Aquarium Project Repeats Familiar Mistakes
Local media in St. Louis is abuzz over the imminent completion of the Union Station renovation project. The St. Louis Wheel will open later in October, with the St. Louis Aquarium following suit in December. This is all part of a $187 million renovation project for Union Station headed by Lodging Hospitality Management (LHM), a firm that purchased Union Station in 2012. The chairman of LHM said of the mid-December aquarium launch date: “It’s our Christmas gift to St. Louis.”
Typically, a gift doesn’t require a contribution from the person on the receiving end. But St. Louis taxpayers are ponying up for nearly half the cost of the aquarium, as described in a St. Louis Post Dispatch article:
[Twenty] million of the St. Louis Aquarium’s construction costs will come from an existing tax-increment financing agreement and two special tax districts that carry a 1 percent tax on sales at Union Station. Included is LHM’s intent to use $5 million in historic preservation tax credits to help restore the 11-acre shed.

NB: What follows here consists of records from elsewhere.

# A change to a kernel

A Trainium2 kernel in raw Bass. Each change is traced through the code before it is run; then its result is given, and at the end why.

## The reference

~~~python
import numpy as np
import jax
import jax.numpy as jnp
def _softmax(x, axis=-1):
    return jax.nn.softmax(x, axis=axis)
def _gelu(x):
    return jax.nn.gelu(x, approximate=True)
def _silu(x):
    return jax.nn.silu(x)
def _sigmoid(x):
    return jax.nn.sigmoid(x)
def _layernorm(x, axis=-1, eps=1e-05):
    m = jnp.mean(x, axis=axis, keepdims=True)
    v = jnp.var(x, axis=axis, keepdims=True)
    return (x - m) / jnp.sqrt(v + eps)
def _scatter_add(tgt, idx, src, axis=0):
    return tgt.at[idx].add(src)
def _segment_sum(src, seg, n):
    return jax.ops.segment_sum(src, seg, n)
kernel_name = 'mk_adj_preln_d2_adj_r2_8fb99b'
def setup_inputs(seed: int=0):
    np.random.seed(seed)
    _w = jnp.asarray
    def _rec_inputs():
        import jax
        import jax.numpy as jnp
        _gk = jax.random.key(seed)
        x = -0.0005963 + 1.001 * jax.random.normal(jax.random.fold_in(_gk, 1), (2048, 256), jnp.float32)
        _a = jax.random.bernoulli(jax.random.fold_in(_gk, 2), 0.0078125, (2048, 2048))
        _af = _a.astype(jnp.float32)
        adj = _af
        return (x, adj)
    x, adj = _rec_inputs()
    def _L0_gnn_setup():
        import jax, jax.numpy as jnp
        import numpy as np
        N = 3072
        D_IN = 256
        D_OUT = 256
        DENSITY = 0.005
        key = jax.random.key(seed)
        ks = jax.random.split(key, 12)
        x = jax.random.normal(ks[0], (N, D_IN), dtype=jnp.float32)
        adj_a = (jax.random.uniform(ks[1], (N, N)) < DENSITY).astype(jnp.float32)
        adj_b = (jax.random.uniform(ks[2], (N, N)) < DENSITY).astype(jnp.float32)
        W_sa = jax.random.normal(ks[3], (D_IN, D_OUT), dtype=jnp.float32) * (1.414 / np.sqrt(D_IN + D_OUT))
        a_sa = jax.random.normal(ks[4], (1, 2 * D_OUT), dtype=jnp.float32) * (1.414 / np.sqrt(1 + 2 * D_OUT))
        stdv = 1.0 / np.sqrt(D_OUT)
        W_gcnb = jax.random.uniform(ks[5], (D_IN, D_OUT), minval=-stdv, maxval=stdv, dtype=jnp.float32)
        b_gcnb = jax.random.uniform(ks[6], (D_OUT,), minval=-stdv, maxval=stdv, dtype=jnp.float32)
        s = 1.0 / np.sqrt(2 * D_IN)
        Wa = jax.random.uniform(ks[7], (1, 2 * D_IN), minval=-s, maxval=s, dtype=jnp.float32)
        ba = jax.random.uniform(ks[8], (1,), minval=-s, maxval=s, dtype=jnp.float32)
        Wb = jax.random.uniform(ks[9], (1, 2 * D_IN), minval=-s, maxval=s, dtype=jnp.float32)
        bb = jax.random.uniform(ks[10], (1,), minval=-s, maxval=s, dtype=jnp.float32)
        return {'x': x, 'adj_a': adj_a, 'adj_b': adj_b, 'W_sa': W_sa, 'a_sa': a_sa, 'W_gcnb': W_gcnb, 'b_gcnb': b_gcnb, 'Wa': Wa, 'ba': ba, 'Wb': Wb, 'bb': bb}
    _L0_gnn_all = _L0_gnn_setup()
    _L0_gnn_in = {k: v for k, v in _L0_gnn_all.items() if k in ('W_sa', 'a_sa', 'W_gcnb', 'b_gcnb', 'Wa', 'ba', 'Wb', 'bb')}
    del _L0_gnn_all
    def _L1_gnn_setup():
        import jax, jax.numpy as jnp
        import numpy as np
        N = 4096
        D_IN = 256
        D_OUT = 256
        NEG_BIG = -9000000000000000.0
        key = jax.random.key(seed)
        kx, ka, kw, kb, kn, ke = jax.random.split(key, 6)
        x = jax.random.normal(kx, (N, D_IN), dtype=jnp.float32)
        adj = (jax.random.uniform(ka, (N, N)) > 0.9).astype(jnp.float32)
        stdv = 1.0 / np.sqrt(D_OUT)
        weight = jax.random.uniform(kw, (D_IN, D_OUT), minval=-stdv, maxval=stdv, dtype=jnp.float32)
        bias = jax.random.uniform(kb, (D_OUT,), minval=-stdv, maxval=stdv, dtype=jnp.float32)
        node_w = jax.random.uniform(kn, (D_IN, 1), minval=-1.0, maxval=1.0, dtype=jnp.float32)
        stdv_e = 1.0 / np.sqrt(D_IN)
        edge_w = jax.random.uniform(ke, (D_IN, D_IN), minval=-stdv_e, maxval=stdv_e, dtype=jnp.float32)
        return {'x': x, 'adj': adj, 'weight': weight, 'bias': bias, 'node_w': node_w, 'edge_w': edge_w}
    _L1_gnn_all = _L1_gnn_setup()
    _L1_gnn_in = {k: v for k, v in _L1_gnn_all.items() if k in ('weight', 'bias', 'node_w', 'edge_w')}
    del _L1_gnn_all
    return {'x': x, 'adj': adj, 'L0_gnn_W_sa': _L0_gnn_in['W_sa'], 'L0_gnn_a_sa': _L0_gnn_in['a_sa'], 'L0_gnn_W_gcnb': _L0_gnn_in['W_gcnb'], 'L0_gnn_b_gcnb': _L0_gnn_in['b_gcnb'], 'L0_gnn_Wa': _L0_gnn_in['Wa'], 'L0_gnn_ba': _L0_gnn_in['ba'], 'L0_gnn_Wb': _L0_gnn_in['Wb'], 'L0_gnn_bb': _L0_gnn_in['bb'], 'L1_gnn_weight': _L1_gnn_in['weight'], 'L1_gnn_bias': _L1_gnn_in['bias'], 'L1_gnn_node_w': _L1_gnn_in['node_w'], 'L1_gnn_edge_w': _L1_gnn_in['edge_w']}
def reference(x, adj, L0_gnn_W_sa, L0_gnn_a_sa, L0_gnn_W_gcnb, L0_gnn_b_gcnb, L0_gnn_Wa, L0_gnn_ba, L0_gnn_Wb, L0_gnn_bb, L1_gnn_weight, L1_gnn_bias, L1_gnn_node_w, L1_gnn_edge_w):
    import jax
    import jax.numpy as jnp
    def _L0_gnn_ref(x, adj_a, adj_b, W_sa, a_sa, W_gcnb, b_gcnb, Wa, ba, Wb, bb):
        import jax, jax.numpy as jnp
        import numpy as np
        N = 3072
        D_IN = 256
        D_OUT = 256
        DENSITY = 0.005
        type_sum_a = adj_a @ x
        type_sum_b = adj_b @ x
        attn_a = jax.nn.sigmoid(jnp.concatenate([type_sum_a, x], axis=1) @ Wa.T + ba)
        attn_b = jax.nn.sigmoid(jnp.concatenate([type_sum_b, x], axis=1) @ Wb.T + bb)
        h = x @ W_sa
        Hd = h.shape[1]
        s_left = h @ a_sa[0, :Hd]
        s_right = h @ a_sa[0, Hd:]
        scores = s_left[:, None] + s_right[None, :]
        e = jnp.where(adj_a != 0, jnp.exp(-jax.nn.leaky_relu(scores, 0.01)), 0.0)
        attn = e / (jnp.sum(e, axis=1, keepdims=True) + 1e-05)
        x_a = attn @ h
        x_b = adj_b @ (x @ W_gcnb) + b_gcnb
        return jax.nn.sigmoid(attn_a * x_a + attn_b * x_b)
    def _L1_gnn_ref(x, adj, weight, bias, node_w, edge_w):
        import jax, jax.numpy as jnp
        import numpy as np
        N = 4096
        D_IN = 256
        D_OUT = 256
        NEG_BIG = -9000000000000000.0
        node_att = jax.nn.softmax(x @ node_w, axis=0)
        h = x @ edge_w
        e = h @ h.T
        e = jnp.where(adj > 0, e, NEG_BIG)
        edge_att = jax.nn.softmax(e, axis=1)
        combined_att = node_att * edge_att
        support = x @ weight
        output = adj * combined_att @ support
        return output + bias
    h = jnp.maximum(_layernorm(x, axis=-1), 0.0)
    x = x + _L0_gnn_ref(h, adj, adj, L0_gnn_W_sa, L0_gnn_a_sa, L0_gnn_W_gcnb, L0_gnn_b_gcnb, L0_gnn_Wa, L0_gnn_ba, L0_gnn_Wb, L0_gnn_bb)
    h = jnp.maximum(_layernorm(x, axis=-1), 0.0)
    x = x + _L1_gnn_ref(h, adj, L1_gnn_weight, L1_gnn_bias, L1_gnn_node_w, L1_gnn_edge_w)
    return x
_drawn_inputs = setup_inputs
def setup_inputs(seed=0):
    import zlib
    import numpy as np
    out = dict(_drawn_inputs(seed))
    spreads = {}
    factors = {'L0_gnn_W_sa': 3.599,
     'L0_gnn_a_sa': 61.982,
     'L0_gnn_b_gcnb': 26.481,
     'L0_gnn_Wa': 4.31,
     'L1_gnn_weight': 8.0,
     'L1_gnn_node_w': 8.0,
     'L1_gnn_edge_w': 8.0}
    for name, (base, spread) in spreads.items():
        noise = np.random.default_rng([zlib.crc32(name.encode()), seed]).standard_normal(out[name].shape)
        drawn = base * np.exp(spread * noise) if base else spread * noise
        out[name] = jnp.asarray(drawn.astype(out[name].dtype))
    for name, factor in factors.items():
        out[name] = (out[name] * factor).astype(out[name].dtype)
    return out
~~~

Show-Me Institute analysts have spent years documenting the failures and abuses of tax-increment financing (TIF), special taxing districts, and historic preservation tax credits. These programs take public dollars and shift investment risk to taxpayers, while allowing private investors to reap the benefits.
If the aquarium is a good idea, why aren’t there private investors lining up to fund the project?

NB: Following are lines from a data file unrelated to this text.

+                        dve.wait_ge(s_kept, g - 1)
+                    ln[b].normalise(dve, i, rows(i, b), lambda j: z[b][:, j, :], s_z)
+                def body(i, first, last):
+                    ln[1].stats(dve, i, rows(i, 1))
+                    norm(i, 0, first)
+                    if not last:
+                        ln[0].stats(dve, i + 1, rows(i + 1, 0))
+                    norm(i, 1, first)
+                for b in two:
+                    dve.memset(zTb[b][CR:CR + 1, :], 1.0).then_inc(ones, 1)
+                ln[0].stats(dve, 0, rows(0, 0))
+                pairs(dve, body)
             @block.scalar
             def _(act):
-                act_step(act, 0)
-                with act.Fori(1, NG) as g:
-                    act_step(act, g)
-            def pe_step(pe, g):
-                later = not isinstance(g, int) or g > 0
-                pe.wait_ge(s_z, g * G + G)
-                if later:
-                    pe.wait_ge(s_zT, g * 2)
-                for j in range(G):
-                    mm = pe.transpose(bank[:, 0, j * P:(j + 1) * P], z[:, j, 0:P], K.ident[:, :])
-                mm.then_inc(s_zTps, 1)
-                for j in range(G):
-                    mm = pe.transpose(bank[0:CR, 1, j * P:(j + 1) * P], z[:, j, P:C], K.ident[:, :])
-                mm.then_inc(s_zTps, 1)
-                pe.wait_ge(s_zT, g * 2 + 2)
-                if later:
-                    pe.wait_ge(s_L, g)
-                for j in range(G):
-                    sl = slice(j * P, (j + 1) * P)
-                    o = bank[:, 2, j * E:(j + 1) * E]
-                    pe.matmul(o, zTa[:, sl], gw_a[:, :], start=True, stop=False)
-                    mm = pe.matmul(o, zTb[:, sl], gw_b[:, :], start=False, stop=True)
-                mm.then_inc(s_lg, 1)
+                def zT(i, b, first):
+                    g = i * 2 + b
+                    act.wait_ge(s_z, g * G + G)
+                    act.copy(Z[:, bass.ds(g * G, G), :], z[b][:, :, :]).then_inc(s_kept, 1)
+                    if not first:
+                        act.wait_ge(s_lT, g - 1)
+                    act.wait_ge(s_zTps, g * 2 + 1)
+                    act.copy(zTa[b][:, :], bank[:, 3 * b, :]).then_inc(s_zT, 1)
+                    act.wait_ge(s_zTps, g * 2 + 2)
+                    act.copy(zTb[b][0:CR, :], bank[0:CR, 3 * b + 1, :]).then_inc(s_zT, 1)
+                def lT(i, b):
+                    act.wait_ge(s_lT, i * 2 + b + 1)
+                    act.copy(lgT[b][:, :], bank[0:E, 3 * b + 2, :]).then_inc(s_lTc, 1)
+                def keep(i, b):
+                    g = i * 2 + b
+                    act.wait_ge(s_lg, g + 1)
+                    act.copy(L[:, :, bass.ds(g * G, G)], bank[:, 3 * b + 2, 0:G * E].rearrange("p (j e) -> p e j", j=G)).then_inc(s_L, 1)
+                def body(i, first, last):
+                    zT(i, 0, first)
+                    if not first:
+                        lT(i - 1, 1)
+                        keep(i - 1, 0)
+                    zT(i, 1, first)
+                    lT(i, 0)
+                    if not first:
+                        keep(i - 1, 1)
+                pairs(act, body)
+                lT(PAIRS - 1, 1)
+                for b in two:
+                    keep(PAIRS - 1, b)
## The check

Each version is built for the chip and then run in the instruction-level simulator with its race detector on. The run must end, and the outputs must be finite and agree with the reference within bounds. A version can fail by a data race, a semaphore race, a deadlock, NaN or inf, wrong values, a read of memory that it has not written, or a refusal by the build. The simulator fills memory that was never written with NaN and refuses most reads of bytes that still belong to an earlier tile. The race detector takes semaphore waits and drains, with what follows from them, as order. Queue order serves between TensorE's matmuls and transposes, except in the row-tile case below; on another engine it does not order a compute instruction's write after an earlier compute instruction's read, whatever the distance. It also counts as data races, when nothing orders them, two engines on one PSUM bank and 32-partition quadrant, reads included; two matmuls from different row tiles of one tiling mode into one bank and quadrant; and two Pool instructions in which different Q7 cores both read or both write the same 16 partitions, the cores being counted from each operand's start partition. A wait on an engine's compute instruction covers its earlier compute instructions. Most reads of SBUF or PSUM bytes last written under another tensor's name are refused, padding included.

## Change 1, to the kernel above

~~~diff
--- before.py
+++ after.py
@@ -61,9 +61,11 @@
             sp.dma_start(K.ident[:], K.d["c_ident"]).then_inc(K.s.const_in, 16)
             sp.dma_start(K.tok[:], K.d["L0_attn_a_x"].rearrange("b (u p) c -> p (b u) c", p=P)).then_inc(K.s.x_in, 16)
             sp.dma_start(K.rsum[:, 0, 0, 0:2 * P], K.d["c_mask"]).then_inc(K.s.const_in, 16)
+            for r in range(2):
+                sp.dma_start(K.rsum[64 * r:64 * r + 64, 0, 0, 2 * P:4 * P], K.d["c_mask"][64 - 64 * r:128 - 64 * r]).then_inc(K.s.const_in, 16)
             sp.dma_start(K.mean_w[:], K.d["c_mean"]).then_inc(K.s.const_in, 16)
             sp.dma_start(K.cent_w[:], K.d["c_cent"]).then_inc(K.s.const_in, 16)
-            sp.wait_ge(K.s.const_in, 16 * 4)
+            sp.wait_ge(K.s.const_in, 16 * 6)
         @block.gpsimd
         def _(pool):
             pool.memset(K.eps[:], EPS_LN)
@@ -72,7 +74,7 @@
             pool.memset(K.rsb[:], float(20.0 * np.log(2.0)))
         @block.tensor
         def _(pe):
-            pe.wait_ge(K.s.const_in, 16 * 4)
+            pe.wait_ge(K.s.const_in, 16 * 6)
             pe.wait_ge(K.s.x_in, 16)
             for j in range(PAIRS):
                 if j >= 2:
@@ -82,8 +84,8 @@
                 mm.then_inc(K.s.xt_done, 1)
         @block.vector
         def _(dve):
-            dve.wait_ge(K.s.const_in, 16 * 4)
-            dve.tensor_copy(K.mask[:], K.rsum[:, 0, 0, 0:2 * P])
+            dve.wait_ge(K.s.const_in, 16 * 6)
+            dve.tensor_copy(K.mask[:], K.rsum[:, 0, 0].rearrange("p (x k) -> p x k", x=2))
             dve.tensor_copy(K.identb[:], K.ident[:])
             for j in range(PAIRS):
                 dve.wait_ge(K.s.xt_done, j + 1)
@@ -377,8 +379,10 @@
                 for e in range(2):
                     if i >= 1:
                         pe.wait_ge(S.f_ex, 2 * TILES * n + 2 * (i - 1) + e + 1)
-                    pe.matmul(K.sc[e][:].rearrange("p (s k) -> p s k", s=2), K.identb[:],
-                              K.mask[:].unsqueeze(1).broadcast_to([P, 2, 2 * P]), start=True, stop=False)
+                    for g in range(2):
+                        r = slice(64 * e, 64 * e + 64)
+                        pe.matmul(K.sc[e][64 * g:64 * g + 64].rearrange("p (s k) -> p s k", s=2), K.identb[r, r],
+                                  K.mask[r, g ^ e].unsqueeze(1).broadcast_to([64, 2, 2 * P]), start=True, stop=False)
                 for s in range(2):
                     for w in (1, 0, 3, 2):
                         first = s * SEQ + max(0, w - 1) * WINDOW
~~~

Maybe it’s because aquariums are a pretty risky bet financially. A recent article in The Atlantic outlined the financial struggles of aquariums in big cities across the United States:
The stress of acquisition and maintenance often leads to financial struggle . . . In this century, the Denver aquarium, which opened to much fanfare in 1999, declared bankruptcy in 2002 because of defaults on building loans. (It was purchased by Landry’s, a hospitality company, and reopened in 2003.) More recently, the newly opened Shreveport Aquarium has struggled with almost $500,000 in unpaid construction debt. Many of these spaces are subsidized by tax breaks and bonds, to be paid back when an aquarium becomes profitable. But too often, this goal is not realized. As economic-development projects, aquariums are risky.
The South County Times reports that the St. Louis Aquarium expects 1.5 to 2 million visitors per year. That seems like a curiously optimistic projection. The Shedd Aquarium in Chicago gets just over 2 million visitors per year, and it has 5 million gallons in total volume for tanks and exhibits; the St. Louis Aquarium will have just 1.3 million total gallons.
It’s not clear why planners project the St. Louis Aquarium to nearly the match the Shedd Aquarium in total attendance with a much smaller aquarium in a much smaller city. But if visitor numbers don’t match expectations and revenue lags as a result, (the aquarium is not free; a ticket price of around $24 is expected for adults) will taxpayers be asked to chip in again to cover the shortfall?
If all of this sounds familiar, it should. In 1985, Union Station was renovated in a massive $150 million project that included generous tax breaks. And what was the city left with? A mall in Union Station that was largely abandoned after barely more than 20 years. And thus the cycle begins anew: The mall was sold, was bought by a new developer, and is being renovated with the help of taxpayer dollars.
We all want what’s best for St. Louis, and it’s exciting to see big new projects generate enthusiasm. But the definition of insanity is doing the same thing over and over again and expecting different results. That seems to perfectly describe economic development policy in St. Louis.